The work in the sense that they cause weight loss. They do nothing to keep the weight off once it’s lost. And they have side-effects, some quite nasty.
Or get caught up in the crossfire where Metformin makes you shit your pants and a new drug for managing your A1C comes out (ozempic) which doesn’t make you shit your pants. Only for a few years later get denied insurance coverage for it because you obviously are using it to lose weight.
I got denied coverage because I don’t have type 2 diabetes. My main doctor confirmed I’m pre-pre-diabetic.
Or I was.
I pay for the medication myself and the diet they have me on is literally called the Insulin Resistance Diet.
Not only have I lost just over 30 pounds in 90 days but I’m also clearly healthier just because of this diet. (At my height and weight 30 pounds isn’t shit, but I’m only just getting started.)
In theory once you stay at a dosage of metformin for long enough the unfortunate side effects go away. In practice it’s been a year and I still can’t trust a fart.
I dunno anything about these drugs but I remember the diet drug fad in the '90s and the disastrous consequences and side effects that came from it. I’m sure these aren’t going to give heart attacks to a bunch of people, but I have a hard time believing there isn’t some sort of cost to pay for a magic pill that makes you skinny.
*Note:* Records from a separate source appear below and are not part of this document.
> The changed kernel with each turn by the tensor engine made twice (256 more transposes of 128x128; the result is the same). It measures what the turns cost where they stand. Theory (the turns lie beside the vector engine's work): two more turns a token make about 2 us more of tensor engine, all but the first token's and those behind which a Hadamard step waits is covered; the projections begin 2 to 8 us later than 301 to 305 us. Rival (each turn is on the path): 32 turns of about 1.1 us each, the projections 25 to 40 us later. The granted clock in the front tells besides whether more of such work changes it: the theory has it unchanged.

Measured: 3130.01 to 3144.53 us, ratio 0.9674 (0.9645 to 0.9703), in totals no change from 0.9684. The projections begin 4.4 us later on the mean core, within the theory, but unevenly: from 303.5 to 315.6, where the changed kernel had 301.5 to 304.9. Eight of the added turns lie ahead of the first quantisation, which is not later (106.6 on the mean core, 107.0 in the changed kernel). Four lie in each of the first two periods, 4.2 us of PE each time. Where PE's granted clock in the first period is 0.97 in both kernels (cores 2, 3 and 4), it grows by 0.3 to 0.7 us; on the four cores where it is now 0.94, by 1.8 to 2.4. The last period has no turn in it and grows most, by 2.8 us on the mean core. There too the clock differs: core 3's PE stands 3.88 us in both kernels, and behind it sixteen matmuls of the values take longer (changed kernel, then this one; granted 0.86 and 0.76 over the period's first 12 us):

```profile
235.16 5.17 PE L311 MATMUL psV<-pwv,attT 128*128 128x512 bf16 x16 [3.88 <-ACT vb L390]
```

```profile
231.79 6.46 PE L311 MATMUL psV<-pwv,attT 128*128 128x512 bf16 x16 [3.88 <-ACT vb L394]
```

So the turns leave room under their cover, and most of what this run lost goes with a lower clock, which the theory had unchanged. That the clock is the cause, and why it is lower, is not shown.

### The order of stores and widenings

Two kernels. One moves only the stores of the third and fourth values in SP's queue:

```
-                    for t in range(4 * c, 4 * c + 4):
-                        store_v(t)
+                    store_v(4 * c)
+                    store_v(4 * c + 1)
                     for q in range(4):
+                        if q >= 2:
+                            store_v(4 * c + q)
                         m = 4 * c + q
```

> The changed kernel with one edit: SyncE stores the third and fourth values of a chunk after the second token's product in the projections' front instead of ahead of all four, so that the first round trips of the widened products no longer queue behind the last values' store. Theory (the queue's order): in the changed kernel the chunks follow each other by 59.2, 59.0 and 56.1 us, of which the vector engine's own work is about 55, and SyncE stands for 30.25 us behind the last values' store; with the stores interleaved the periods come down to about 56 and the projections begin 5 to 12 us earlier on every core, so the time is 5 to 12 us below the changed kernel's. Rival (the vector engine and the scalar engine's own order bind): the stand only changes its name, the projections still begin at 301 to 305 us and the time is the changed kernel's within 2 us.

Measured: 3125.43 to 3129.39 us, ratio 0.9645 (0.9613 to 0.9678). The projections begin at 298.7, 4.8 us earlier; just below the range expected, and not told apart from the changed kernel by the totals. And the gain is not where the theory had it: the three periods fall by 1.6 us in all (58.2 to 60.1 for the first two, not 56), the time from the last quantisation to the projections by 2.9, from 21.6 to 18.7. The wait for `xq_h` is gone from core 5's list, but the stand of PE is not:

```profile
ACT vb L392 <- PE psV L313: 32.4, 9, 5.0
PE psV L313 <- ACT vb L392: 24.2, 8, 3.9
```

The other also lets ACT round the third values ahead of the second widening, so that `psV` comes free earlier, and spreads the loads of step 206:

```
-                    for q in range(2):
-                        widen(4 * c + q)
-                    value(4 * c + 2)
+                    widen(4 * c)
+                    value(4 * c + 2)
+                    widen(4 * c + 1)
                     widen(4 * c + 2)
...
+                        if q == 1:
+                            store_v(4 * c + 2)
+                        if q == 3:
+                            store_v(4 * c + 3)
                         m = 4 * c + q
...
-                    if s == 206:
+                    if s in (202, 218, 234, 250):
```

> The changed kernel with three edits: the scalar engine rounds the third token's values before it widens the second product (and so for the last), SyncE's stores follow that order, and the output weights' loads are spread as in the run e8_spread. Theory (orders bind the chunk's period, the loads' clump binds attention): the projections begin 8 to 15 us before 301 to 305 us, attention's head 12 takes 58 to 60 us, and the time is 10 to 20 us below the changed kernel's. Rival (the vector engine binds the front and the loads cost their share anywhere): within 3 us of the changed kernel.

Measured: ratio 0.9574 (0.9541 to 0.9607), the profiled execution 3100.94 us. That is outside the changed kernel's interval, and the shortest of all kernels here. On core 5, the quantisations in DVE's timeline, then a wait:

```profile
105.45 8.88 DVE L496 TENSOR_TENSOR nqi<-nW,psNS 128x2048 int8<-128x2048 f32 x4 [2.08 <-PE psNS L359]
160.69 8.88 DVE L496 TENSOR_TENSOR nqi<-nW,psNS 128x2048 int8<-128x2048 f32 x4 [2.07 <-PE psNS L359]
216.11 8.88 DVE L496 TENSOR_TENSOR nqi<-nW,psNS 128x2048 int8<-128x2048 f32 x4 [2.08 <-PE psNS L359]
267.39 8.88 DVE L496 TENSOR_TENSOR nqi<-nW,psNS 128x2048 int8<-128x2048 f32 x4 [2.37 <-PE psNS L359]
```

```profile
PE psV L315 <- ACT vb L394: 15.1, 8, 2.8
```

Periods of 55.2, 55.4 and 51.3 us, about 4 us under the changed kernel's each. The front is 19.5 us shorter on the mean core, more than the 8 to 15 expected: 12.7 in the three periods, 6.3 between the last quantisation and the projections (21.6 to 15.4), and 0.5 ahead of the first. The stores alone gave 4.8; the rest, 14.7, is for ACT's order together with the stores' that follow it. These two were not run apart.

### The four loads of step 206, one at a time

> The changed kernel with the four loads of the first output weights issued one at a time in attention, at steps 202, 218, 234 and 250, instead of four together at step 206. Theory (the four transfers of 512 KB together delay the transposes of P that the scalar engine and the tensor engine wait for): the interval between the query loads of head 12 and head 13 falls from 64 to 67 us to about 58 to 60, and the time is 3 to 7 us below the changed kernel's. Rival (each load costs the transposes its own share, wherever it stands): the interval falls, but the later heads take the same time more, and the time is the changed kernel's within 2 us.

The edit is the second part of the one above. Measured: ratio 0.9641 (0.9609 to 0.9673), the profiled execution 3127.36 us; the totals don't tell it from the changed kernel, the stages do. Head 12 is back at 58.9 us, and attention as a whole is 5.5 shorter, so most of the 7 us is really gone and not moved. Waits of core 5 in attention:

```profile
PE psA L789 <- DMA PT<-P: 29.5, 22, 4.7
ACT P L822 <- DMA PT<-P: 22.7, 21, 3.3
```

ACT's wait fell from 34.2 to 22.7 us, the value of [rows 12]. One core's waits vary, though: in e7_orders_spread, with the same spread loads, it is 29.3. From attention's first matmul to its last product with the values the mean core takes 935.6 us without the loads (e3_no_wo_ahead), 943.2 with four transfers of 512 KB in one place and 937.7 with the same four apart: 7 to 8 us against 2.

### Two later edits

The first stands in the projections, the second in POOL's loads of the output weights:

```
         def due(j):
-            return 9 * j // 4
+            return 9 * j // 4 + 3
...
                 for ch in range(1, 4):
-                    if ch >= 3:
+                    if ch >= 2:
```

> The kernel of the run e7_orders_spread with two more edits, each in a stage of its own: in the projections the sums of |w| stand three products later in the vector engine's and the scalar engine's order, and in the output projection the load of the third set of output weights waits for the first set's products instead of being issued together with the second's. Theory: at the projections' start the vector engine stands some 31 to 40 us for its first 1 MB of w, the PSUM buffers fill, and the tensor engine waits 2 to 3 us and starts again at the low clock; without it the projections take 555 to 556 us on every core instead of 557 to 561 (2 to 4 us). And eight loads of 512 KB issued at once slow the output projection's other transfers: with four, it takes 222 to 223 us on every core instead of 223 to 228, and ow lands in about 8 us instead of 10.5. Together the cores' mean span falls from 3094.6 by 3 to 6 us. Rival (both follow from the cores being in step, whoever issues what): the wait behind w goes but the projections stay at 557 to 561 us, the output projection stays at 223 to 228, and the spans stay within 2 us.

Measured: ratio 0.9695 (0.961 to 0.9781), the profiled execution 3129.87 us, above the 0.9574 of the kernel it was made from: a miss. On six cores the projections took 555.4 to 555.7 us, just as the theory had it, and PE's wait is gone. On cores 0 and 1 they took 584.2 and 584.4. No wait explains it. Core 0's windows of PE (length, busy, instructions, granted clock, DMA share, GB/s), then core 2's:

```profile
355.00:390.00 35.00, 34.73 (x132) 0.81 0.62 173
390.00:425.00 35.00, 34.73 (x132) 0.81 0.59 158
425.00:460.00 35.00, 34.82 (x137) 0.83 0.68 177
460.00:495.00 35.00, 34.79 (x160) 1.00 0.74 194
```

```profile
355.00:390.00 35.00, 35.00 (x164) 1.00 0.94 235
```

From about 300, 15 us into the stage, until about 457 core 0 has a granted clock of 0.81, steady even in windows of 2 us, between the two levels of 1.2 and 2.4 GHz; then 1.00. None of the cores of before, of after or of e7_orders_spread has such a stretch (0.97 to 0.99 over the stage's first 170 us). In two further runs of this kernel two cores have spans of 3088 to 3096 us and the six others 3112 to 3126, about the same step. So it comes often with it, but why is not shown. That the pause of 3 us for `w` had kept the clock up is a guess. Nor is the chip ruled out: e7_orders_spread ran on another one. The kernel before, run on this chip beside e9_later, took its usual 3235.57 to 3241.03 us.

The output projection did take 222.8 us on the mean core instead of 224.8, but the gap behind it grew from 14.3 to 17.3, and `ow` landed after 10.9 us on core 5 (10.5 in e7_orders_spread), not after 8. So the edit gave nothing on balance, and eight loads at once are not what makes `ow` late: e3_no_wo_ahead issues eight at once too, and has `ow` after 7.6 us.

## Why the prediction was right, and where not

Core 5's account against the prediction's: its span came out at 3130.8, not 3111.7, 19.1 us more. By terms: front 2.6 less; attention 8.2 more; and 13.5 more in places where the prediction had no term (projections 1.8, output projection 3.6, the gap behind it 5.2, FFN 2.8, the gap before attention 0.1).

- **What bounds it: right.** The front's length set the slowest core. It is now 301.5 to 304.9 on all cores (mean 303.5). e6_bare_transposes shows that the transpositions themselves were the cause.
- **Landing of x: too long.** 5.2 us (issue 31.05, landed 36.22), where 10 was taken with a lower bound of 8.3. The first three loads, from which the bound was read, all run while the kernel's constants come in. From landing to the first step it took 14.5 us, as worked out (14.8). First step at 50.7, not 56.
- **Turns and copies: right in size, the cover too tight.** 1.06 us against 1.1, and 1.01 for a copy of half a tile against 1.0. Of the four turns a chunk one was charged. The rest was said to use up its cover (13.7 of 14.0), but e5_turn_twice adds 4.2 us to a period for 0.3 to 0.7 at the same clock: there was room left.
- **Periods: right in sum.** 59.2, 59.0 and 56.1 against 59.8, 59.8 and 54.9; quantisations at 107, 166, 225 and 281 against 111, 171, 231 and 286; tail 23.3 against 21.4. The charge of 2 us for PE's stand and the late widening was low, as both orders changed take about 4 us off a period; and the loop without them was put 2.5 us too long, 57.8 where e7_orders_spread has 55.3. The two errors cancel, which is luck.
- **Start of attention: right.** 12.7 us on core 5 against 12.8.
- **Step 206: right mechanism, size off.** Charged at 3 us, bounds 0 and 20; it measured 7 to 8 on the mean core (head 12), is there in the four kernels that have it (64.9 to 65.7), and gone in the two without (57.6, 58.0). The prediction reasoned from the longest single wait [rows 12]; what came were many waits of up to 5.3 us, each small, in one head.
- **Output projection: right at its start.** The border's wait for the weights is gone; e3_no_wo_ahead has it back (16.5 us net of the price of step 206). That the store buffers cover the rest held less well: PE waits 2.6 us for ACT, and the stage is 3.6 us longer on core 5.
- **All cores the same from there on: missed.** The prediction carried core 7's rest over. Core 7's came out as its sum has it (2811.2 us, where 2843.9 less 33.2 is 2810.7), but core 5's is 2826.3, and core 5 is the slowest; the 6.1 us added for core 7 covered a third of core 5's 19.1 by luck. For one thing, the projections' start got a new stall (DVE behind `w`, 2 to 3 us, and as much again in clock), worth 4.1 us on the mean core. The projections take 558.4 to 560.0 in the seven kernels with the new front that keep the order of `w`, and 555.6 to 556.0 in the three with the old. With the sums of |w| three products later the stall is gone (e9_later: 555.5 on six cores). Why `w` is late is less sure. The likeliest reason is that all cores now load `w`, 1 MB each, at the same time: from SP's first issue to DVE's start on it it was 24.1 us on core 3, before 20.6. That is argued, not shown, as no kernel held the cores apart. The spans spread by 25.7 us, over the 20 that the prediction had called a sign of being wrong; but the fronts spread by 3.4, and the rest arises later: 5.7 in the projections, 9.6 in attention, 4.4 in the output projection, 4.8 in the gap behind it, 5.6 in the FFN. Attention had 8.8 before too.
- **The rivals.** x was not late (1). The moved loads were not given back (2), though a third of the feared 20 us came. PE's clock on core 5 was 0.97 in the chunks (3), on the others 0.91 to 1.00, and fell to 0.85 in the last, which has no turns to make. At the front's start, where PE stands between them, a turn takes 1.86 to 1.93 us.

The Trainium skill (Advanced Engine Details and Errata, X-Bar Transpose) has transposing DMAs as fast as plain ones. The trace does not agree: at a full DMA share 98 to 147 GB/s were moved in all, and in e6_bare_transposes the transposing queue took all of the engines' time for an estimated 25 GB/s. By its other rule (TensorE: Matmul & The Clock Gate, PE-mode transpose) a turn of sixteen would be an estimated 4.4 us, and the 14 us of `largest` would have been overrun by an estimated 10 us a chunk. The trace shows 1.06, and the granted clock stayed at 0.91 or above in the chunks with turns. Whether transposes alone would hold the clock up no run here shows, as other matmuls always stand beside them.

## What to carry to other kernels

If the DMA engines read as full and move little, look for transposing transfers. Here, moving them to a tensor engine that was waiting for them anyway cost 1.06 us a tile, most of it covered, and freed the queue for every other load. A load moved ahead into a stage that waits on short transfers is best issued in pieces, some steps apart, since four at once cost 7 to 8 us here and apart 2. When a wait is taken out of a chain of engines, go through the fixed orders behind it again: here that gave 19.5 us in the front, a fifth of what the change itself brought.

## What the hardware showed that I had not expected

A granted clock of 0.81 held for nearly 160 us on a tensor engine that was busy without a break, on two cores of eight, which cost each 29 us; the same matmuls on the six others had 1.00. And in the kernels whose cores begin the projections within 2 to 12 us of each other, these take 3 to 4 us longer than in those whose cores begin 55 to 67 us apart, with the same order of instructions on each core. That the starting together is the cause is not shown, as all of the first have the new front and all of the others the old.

I’m willing to admit that my view is tainted by the past and will once again state that I know nothing about these pills specifically so I could be completely off base here.
I’ll just say that my wife works in medicine and you have to stop Oz3mpic 24 hours before surgery because of the added risk of aspiration due to the stomach retaining food contents for longer. Seems to possibly put strain on the pancreas (pancreatitis a side effect).
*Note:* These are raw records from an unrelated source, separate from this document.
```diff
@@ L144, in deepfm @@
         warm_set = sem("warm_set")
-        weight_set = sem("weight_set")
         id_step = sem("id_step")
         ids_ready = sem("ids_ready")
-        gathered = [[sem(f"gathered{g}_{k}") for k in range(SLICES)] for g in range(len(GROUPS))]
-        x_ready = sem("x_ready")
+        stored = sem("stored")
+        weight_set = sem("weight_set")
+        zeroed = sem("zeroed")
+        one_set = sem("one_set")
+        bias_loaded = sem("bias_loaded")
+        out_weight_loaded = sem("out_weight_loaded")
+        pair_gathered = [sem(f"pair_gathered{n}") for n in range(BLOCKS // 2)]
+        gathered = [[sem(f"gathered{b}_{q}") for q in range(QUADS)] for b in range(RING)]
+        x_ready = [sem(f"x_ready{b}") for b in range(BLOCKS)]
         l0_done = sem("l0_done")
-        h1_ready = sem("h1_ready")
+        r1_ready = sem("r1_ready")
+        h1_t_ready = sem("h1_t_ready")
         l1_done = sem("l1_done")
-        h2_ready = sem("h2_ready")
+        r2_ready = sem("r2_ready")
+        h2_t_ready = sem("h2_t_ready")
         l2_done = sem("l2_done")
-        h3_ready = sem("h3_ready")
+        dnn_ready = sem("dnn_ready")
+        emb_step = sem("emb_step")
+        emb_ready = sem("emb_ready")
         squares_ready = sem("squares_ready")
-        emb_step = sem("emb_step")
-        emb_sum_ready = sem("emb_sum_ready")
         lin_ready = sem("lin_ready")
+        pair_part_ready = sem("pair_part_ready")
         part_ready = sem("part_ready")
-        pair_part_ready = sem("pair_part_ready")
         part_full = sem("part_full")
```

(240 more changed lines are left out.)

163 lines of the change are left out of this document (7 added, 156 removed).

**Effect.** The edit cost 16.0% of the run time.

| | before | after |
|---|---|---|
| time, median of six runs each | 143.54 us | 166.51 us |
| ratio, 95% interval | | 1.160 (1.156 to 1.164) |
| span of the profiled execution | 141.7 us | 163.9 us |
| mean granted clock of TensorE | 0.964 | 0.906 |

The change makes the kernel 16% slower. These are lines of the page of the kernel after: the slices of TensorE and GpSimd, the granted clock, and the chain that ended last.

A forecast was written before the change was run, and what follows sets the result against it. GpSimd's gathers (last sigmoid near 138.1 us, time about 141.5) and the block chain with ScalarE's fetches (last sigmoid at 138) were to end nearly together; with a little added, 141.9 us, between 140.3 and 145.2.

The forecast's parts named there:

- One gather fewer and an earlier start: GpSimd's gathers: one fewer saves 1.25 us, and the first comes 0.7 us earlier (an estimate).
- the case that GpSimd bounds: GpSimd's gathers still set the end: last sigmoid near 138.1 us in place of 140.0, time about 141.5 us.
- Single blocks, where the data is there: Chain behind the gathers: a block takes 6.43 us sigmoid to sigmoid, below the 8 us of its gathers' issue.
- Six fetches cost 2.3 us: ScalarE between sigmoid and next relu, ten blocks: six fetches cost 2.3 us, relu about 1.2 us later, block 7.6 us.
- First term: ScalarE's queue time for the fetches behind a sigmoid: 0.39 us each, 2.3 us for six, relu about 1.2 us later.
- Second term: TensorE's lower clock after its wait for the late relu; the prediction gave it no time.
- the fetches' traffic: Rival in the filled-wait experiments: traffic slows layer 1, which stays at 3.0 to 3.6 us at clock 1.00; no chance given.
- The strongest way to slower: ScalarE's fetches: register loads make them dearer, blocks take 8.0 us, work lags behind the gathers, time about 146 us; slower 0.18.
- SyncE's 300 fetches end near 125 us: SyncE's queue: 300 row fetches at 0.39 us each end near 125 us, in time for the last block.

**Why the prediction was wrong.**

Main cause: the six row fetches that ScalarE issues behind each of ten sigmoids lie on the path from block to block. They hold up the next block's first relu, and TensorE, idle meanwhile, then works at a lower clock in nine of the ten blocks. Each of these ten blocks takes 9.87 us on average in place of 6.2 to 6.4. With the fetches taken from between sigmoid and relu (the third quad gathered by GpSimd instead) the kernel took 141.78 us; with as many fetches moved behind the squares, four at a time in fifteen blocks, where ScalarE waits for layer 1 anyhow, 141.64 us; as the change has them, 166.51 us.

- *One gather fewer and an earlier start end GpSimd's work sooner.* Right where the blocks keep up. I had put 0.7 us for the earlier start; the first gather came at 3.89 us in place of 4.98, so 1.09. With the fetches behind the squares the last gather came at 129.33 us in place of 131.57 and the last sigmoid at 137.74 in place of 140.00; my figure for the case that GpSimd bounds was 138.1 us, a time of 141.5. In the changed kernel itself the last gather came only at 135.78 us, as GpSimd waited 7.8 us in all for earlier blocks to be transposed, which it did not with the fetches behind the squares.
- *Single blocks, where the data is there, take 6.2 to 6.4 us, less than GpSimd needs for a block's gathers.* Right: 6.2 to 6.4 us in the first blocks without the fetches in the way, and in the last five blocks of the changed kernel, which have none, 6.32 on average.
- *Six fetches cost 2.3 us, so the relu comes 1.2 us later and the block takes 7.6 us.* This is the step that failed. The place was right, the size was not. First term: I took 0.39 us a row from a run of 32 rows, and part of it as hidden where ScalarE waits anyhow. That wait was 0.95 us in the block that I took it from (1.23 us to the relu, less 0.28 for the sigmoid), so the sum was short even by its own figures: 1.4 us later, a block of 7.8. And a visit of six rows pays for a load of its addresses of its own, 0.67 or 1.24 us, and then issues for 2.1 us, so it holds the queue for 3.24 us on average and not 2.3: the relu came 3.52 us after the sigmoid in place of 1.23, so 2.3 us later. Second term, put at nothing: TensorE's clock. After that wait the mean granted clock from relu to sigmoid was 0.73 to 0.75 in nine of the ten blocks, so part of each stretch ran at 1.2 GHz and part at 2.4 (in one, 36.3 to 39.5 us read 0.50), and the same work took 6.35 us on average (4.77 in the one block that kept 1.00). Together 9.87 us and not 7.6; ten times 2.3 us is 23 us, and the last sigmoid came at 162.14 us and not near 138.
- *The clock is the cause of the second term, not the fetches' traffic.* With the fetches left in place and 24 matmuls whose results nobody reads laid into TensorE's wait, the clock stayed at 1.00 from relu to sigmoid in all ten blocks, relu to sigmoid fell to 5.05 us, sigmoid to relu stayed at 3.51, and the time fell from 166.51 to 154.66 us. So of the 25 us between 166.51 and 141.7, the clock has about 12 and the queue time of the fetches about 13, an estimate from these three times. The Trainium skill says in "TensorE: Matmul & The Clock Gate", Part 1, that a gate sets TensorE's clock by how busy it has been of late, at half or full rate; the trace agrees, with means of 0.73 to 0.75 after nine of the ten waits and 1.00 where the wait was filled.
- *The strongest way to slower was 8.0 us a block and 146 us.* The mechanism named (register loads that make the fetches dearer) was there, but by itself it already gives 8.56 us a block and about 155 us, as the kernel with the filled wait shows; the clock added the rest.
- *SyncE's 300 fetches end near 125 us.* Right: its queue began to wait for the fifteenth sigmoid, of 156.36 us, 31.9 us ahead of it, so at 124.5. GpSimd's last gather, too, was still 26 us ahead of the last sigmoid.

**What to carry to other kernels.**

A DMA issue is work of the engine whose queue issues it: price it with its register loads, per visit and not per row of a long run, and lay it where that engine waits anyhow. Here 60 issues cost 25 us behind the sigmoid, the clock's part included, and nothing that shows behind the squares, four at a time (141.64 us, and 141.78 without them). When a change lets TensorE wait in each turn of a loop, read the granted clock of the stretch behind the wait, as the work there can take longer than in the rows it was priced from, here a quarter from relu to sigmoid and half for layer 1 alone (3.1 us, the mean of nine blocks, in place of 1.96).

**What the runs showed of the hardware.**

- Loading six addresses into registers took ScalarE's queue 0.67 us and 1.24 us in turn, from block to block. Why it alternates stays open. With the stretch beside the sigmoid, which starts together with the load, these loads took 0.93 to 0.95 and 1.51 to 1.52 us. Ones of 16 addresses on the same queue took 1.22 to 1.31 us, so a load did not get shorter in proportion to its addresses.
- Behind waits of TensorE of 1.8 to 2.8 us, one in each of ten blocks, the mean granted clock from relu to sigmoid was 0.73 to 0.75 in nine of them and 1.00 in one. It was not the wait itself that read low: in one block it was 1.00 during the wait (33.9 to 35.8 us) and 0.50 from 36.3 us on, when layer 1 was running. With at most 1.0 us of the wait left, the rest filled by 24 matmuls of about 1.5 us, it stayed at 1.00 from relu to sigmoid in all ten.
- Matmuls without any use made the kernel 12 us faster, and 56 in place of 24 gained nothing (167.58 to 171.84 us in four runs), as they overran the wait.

That doesn’t sit well with me. Neither does it fix the core problem of what caused the vast majority of weight gain cases: poor dietary habits. Then again, our society has short-circuited evolutionary dopamine-driven behavior so it may necessitate intervention to re-wire it back.
Bingo, those medications are as effective as any other diet or change of habits, if you have a problematic relationship with food you need to fix the reason behind it otherwise the moment you stop you’ll gain your weight back.
When you get to a certain size, food is the same as booze to an alcoholic… these drugs turn off the food noise telling you to eat… they let your bodies ability to decide when full reset to normal and give you a chance to form good habits without an imaginary food devil in your ear telling you to binge junk food… with good habits formed managing your now healthy weight at the end of a program of use is easier.
And that’s the issue right there, without professional support the majority of people who have an unhealthy relationship with their food just fall down the same hole whenever they manage to get out of it, may it be through diet or medications or even surgery.
Dietician training now puts a lot of focus on psychology because of that, giving someone a pill to make them lose weight won’t fix the childhood trauma of being abused that causes them to find comfort in food, if they stop the medication that is still there, that’s why the long term failure rate of diets is so high, they don’t address the why, just the what.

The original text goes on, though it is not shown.